As contemplated, Caldera filed suit against Microsoft the same day the Agreement was signed, alleging harm to “DR DOS and related PC operating system software.” J.A.1955. Three and one-half years later, in January 2000, Microsoft settled Caldera’s lawsuit. In exchange for being released from Caldera’s claims against it, Microsoft paid Caldera $280 million. Per their agreement, Caldera [257]*257provided Novell with about $85.5 million of this settlement.4

B.

In November 2004, Novell filed the six-count antitrust action underlying this appeal.5 As relevant here, Count I asserted that Microsoft had “engag[ed] in anticompetitive conduct to thwart the development of products that threatened to weaken the applications barrier to entry” to the operating systems market.6 J.A. 100. Specifically, it contended that Microsoft’s conduct had damaged “Novell’s WordPerfect word processing applications and its other office productivity applications in violation of Section 2 of the Sherman [Antitrust] Act, 15 U.S.C § 2.” Id. In Count VI, Novell alleged that Microsoft had made exclusionary agreements with original equipment manufacturers, which restricted the licensing of Novell’s software applications, in unreasonable restraint of trade.

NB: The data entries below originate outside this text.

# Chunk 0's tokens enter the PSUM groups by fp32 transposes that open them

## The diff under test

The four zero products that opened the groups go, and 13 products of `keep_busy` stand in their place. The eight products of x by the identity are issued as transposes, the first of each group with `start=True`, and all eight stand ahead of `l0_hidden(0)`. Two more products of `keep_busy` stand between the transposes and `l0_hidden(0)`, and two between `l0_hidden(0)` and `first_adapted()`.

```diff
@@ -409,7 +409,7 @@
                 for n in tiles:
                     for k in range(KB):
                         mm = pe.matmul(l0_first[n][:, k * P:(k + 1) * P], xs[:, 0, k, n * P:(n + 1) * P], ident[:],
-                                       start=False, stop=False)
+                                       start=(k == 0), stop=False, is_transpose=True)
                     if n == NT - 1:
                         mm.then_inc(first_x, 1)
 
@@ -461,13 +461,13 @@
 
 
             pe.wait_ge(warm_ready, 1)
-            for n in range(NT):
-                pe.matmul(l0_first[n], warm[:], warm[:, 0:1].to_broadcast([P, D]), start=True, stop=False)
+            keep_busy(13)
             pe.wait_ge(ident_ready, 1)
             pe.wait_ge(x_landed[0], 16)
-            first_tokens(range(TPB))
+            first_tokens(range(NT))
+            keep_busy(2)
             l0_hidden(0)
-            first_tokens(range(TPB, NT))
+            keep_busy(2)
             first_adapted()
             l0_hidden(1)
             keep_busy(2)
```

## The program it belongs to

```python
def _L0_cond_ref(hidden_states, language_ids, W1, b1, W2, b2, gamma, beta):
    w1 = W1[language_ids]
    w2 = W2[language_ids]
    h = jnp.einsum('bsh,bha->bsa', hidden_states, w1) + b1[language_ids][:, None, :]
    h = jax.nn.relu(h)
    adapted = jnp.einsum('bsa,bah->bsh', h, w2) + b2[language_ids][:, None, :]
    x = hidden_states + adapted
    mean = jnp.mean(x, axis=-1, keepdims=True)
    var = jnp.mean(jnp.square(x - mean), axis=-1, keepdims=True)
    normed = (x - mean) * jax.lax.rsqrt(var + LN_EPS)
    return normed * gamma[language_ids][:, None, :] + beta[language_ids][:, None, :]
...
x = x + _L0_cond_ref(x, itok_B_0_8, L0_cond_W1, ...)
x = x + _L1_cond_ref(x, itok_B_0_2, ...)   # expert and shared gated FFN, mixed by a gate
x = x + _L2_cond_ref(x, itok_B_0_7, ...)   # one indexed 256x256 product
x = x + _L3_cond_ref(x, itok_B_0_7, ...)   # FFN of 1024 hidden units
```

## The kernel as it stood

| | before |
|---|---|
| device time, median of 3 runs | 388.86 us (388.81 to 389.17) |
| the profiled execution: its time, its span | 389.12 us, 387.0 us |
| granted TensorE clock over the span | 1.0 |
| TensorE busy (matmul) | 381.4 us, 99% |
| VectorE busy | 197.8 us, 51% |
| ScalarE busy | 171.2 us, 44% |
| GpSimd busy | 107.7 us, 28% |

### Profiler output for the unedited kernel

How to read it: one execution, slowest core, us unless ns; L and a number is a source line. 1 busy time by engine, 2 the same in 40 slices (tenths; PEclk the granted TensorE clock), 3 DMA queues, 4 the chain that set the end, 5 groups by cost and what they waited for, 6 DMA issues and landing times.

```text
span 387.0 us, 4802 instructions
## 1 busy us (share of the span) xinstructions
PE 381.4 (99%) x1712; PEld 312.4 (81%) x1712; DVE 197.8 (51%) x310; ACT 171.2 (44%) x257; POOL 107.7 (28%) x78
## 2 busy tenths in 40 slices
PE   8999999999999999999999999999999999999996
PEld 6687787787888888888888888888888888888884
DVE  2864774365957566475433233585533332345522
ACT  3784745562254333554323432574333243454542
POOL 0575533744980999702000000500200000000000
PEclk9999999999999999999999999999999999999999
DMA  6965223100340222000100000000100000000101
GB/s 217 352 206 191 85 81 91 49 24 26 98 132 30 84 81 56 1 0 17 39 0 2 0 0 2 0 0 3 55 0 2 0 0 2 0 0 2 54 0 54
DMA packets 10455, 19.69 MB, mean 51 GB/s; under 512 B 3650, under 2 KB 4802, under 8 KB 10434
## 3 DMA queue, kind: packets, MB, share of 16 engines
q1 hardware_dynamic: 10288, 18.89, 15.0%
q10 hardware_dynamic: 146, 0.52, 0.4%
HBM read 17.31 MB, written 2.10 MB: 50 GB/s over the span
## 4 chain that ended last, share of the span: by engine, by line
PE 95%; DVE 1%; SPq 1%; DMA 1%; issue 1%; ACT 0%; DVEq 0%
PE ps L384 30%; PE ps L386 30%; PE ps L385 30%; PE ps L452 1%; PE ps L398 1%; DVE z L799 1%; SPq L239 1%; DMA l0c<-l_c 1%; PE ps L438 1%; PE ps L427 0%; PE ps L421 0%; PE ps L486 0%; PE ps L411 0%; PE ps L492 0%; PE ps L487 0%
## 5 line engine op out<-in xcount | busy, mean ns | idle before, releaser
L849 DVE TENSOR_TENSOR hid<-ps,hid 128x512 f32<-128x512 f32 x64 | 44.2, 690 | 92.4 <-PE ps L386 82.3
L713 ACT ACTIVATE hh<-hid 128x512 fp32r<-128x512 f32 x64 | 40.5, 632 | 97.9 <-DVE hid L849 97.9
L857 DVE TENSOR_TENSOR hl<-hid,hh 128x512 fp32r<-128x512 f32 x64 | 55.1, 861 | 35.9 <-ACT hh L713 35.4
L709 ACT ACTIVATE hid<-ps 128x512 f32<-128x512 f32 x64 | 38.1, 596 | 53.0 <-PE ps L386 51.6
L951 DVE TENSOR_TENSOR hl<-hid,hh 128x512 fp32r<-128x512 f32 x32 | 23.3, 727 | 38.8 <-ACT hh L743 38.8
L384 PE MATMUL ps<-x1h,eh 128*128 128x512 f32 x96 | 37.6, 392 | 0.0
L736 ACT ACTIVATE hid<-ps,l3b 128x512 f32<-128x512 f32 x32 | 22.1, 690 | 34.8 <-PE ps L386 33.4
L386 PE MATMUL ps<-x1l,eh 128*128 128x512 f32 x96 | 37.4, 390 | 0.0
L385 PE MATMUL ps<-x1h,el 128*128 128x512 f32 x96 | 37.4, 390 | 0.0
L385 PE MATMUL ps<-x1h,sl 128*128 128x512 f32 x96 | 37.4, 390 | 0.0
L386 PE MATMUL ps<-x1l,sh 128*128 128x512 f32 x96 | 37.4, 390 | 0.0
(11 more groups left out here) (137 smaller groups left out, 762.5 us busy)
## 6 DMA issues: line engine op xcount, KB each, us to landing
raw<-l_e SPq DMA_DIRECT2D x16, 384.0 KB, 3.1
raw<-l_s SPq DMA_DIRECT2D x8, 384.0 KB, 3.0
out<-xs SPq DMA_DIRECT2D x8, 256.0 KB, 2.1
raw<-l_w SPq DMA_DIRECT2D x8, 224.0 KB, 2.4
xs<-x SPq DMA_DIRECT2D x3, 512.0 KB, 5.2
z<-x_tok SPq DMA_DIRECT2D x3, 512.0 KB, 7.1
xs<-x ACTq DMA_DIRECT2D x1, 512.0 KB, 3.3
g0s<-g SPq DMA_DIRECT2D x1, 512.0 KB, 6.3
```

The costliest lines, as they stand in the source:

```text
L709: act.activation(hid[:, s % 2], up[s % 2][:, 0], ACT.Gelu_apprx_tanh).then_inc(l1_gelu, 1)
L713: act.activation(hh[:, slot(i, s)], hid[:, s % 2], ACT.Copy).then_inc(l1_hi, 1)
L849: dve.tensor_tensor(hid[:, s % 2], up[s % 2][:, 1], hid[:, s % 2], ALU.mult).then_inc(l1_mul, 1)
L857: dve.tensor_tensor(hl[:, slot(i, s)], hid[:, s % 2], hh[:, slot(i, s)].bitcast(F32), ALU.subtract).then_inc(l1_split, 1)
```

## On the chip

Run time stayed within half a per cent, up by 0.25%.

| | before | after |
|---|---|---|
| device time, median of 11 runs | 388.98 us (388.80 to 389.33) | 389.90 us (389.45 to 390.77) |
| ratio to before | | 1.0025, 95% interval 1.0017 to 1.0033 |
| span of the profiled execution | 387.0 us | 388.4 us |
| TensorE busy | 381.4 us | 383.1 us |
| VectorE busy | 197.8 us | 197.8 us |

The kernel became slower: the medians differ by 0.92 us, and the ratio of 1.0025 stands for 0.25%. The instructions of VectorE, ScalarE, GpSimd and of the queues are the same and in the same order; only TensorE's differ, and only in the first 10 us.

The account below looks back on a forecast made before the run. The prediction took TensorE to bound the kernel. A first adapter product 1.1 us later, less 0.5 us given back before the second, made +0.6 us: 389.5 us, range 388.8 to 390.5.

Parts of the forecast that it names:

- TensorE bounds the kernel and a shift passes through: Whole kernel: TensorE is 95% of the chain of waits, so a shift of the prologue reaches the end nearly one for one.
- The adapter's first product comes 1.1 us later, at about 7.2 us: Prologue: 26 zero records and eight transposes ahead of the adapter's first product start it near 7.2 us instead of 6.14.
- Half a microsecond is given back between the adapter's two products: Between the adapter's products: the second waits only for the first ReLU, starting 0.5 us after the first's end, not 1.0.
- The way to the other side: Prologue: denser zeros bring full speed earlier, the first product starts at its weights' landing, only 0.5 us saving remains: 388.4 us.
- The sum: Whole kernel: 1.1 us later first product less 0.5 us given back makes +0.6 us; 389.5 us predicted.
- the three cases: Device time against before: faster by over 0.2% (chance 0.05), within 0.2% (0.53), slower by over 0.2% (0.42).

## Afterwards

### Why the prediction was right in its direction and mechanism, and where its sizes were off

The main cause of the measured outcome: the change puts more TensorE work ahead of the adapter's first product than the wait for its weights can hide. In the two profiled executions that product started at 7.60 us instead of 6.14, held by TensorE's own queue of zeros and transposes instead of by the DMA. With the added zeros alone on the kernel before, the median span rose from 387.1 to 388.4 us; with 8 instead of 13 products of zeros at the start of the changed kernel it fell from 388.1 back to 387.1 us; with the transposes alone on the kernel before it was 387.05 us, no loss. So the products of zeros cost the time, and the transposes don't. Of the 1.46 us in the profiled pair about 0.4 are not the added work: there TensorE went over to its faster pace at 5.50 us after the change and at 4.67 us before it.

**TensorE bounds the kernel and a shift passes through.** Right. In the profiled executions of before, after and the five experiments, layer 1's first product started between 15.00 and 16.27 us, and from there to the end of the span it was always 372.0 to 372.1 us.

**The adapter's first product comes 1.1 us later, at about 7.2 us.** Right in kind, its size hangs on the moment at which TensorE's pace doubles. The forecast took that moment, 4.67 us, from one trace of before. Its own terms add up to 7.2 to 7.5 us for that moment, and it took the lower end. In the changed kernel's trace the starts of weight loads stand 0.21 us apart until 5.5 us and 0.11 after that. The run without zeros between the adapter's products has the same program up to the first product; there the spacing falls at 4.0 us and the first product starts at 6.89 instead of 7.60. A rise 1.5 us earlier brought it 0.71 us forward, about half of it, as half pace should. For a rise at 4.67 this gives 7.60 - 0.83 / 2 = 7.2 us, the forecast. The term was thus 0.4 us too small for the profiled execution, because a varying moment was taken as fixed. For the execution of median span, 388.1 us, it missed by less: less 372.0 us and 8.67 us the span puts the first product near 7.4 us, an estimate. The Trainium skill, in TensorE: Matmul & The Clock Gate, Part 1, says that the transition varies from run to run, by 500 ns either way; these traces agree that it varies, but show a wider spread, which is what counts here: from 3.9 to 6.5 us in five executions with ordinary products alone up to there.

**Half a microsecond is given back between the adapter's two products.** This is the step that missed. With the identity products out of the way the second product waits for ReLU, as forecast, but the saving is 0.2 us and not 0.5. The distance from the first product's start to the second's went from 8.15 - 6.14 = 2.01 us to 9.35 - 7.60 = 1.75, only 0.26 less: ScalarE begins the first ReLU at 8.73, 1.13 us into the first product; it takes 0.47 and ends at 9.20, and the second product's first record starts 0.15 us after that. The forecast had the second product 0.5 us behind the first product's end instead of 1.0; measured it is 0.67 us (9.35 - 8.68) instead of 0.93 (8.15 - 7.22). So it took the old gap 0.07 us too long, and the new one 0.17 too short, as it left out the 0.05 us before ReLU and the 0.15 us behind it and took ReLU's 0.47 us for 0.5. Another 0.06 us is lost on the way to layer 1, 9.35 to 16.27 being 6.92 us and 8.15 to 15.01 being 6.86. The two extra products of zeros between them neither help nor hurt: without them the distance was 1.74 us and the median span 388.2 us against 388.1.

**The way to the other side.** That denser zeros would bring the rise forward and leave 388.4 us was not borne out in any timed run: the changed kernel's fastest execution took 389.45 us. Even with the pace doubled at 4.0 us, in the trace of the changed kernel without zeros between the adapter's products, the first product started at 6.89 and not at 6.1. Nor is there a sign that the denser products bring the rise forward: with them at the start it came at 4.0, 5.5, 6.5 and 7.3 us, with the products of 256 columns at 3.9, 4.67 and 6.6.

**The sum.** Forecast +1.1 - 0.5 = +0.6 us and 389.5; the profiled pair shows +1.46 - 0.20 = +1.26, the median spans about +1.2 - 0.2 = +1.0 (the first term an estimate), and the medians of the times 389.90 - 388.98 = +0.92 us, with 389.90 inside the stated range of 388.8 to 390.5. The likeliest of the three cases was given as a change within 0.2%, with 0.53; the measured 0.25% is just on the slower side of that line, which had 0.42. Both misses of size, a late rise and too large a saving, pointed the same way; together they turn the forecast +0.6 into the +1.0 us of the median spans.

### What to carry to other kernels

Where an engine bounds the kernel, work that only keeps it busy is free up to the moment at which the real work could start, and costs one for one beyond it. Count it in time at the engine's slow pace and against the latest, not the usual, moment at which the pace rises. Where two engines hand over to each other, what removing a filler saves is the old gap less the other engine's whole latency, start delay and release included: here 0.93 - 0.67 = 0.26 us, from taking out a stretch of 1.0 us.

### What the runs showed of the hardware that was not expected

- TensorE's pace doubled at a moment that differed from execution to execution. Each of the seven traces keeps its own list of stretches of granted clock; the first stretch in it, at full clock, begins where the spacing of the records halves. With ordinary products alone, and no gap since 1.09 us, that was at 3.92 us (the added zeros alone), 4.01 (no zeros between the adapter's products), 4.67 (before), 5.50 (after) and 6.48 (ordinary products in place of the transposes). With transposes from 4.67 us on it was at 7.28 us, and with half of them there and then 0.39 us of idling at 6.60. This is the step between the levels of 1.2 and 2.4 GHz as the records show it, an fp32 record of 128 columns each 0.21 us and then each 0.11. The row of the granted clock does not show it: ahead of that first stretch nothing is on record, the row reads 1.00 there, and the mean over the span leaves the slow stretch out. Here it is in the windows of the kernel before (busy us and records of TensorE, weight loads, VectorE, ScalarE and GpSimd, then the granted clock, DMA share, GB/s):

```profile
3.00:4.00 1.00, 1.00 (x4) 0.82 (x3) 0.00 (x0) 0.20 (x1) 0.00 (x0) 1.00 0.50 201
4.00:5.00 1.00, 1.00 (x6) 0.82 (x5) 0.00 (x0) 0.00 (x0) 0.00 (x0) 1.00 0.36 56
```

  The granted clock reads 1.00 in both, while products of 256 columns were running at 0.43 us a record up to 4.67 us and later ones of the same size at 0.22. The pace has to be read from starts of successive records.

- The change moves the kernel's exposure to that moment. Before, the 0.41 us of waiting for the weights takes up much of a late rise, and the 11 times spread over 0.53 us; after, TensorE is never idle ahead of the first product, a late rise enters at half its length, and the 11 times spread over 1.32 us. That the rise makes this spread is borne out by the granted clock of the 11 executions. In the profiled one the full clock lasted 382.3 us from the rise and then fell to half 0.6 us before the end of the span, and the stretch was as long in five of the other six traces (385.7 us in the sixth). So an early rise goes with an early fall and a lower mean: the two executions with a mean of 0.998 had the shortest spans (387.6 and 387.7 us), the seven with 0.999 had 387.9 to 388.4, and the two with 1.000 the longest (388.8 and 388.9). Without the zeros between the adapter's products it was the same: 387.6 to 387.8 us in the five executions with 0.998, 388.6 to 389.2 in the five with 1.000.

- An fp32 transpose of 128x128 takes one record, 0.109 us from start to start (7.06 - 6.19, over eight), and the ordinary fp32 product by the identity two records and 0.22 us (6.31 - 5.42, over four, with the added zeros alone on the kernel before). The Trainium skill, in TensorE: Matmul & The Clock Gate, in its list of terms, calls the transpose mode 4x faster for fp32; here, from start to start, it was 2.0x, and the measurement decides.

In June 2005, the district court granted Microsoft’s motion to dismiss Counts II, III, IV, and V as untimely. However, it found that Novell had antitrust standing to proceed on Counts I and VI. In doing so, the court expressly rejected Microsoft’s argument that Novell had assigned its claims under Count I to Caldera as part of the sale of the DOS products. The court explained:

The fallacy in [Microsoft’s] argument is that the claim asserted in Count I, while arising from Microsoft’s monopoly in the operating system market, is for damage not to DOS or any other operating system but for damage to applications software. It is a far stretch to infer (and Microsoft has presented nothing to establish) that simply because DOS competed in the operating system market, such a claim was either a “direct” or “indirect” claim intended to be transferred from Novell to Caldera.

J.A. 108 (emphasis added). The district court subsequently granted Microsoft’s request that it certify its ruling for interlocutory review.

In October 2007, we affirmed the district court’s dismissal of Counts II, III, IV, and V, as well as its determination that Novell had standing to bring Counts I and VI. See Novell, Inc., 505 F.3d at 322-23. In a brief footnote, we acknowledged Microsoft’s assertion that Novell had assigned its claims under Counts I and VI to Caldera and the district court’s rejection of that argument. Id. at 306-07 n. 10. However, because the issue was not before us, [258]*258we declined to reach it. Id. at 307 n. 10 (observing that our narrow grant of interlocutory appeal did not include issues related to the transfer of Counts I and VI).

Following our decision, the parties completed discovery on Counts I and VI and filed cross-motions for summary judgment. On March 30, 2010, the district court granted Microsoft’s motion for summary judgment.

As to both Count I and Count VI, the district court reversed its earlier interpretation of the Agreement.